Ballinger and White know that this work and any work to create a meaningful artistic environment in Trenton is tough going. As White has said in a past interview, “Trenton’s got a bad rep. You see it on those huge newspaper headlines, you see us being ridiculed on the national news. It’s a challenge. Trenton is not nearly as good a city as it should be. But it’s also not nearly as bad as people think it is. It’s somewhere in the middle, and every time something modestly wonderful happens or something horribly tragic happens, it momentarily tips over to one side or the other.”
“We operate on a tiny budget, and things just get leaner,” says Ballinger. “Trenton is loaded with its own challenges, and they impact us considerably.
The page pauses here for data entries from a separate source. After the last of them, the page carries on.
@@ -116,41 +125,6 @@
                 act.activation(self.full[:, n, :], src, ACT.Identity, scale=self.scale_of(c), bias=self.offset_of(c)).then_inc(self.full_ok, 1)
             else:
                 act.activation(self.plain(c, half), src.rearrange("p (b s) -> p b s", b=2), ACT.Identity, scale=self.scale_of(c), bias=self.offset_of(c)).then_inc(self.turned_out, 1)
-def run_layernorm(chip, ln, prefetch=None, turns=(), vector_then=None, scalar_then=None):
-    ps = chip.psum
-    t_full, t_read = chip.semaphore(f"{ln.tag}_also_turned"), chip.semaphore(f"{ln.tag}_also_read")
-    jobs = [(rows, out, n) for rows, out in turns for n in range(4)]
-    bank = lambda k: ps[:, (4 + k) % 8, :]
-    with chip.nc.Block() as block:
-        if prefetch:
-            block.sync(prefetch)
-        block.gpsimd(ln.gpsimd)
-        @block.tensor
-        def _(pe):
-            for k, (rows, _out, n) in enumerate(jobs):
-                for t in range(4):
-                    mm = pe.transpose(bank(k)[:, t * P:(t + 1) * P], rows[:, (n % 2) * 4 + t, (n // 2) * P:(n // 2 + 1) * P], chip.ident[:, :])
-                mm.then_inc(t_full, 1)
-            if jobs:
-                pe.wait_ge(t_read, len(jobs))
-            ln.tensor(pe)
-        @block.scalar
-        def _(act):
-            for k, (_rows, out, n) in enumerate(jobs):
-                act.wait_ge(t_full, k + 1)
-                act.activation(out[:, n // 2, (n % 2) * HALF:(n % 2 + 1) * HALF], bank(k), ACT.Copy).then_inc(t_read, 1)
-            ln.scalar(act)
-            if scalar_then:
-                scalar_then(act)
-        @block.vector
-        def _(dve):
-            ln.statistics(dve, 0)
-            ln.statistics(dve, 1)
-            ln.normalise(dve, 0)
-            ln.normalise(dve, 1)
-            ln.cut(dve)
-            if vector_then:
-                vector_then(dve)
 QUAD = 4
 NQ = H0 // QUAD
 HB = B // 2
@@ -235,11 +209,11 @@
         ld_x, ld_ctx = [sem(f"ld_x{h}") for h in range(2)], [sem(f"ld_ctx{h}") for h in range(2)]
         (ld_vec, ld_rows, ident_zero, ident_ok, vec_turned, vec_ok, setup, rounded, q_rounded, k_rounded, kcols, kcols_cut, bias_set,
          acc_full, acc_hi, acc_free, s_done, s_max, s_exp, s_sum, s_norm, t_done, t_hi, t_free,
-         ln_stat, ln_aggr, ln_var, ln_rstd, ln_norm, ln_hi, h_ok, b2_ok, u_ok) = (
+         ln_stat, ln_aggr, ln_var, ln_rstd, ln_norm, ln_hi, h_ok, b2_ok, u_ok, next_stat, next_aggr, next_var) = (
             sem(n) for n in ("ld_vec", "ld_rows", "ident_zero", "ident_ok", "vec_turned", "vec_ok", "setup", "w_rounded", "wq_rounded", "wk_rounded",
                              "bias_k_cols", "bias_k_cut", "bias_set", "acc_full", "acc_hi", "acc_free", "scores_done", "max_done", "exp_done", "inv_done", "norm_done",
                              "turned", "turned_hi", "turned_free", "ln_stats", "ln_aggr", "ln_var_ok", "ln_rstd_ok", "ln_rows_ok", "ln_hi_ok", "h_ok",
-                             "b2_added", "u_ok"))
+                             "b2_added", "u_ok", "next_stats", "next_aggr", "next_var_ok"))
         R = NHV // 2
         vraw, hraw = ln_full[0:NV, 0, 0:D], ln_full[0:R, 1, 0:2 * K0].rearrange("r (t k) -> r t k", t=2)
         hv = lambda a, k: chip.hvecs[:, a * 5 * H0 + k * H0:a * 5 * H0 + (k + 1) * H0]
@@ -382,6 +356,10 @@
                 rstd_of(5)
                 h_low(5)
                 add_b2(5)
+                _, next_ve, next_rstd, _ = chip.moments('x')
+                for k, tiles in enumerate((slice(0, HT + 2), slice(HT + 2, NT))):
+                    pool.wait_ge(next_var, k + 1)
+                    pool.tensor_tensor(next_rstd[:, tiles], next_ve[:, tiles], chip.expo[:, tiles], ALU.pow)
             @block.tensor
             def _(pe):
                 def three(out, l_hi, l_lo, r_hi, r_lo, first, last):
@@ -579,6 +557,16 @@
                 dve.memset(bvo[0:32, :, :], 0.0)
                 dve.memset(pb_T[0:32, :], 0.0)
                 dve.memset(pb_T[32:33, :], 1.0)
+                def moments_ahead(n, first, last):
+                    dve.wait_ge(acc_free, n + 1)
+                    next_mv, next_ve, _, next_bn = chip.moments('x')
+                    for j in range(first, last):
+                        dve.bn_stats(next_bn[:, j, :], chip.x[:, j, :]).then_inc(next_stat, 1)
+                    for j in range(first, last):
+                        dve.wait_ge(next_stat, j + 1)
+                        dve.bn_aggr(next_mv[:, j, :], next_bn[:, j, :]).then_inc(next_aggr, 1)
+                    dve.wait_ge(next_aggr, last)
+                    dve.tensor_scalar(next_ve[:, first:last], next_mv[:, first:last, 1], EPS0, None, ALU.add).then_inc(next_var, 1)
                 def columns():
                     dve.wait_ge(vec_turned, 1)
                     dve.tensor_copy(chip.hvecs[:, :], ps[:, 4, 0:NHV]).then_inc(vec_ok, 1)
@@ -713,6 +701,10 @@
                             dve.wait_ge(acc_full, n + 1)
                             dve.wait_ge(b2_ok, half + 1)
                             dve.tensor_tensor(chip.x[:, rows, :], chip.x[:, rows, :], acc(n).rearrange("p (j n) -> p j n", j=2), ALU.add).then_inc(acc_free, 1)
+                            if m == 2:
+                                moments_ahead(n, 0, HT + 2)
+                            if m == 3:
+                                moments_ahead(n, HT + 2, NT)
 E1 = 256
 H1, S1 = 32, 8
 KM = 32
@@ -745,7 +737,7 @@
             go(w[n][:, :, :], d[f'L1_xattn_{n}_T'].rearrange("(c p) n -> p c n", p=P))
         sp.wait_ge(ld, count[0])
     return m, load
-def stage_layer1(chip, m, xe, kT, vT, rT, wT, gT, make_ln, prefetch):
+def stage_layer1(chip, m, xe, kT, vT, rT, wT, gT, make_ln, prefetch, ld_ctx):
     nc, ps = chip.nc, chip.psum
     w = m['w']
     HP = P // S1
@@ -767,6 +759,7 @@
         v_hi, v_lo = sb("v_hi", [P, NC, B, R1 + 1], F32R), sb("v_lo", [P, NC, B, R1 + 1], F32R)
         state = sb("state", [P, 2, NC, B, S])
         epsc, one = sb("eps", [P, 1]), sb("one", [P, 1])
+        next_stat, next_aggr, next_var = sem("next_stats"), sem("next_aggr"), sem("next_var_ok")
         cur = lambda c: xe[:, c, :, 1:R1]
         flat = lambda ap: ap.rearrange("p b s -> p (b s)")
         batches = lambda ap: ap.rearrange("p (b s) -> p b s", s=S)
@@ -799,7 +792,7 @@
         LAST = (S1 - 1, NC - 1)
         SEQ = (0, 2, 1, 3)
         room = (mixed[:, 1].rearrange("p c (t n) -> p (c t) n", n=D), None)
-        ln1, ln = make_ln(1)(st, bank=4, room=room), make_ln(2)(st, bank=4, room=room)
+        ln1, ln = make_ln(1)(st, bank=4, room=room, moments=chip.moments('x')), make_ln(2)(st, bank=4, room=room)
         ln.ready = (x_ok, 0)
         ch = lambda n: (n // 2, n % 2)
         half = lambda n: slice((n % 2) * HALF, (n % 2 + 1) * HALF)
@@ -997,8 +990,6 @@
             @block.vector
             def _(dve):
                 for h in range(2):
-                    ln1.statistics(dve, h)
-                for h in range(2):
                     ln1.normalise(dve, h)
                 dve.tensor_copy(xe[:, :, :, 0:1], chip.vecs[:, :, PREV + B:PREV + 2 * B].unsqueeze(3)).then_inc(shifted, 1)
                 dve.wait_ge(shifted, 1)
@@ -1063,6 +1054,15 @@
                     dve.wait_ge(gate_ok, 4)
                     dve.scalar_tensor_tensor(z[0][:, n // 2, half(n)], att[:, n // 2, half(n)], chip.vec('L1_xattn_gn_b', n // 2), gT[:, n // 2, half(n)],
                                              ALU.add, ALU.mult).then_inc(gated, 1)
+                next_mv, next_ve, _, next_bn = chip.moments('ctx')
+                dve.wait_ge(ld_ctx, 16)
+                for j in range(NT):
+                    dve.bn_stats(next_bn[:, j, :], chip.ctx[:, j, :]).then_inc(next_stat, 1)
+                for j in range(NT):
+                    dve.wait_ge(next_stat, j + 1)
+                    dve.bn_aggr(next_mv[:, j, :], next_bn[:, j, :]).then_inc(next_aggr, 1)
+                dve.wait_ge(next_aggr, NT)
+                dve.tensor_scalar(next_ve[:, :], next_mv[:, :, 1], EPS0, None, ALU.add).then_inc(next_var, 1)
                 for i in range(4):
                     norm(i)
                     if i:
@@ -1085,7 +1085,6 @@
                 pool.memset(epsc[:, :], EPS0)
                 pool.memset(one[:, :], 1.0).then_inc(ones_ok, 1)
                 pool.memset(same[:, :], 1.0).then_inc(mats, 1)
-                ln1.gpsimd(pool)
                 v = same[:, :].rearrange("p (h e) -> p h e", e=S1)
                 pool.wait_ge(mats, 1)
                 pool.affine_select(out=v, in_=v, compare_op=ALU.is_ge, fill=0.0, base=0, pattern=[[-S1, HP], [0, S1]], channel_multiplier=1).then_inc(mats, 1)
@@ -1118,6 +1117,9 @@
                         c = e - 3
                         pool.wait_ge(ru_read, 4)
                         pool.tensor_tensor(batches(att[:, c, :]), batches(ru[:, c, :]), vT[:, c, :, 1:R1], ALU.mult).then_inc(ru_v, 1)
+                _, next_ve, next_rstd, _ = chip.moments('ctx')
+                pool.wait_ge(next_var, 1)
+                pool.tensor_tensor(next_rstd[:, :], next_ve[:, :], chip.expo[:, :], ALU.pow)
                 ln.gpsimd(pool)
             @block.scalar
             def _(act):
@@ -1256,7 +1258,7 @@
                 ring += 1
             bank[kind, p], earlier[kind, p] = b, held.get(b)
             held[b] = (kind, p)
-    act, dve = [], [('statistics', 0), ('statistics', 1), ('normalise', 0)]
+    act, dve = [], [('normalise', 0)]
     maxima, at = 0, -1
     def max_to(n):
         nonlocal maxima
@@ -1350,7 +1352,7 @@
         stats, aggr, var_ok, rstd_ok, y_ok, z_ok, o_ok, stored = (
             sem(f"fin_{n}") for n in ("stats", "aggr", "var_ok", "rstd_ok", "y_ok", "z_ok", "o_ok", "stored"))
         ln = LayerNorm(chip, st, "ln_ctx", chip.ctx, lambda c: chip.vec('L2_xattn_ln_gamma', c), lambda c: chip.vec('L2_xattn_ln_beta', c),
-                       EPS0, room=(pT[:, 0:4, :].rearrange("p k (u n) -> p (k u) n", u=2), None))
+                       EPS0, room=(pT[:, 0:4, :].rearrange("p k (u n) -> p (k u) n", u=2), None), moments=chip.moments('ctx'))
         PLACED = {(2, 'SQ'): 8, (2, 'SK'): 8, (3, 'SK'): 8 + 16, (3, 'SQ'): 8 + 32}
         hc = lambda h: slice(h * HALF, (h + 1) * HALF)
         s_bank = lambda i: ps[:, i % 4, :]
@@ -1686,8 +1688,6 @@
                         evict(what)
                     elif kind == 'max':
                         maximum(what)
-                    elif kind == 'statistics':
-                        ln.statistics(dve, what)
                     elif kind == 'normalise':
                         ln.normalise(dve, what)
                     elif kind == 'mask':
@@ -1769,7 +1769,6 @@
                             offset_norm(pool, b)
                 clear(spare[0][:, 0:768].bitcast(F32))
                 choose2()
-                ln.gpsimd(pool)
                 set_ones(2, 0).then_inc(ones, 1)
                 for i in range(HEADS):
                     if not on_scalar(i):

But I am proud of our adventurous loyal and generous audience. They stick with us and encourage us to keep the faith.”
They also encourage the company to take a chance, evidenced by the non-traditional work in front of them. Attempting to explain the shape of the production, White muses, “Is it documentary theater? Is it communication theater? It’s non-fictional obviously. The words that you hear are the words out of people’s mouths. Maybe journalistic theater? It’s theater, but it is not a story. People are telling stories, but (the production) is not a story.”
A moment later he says, “The goal is to take the private conversation and make them public. It’s only in privacy where you have the safety to be honest. But theater is a place to be honest too.”
Especially a theater that was once a place where the word was sacred.
Profiles: A Play and Symposium, Passage Theater, Mill Hill Playhouse, Front and Montgomery streets, Trenton. Thursday, February 13, through Sunday, February 23, Thursdays through Saturdays at 7:30 p.m. and Sunday at 3 p.m. $25. 609-392-0766 or www.passagetheater.org.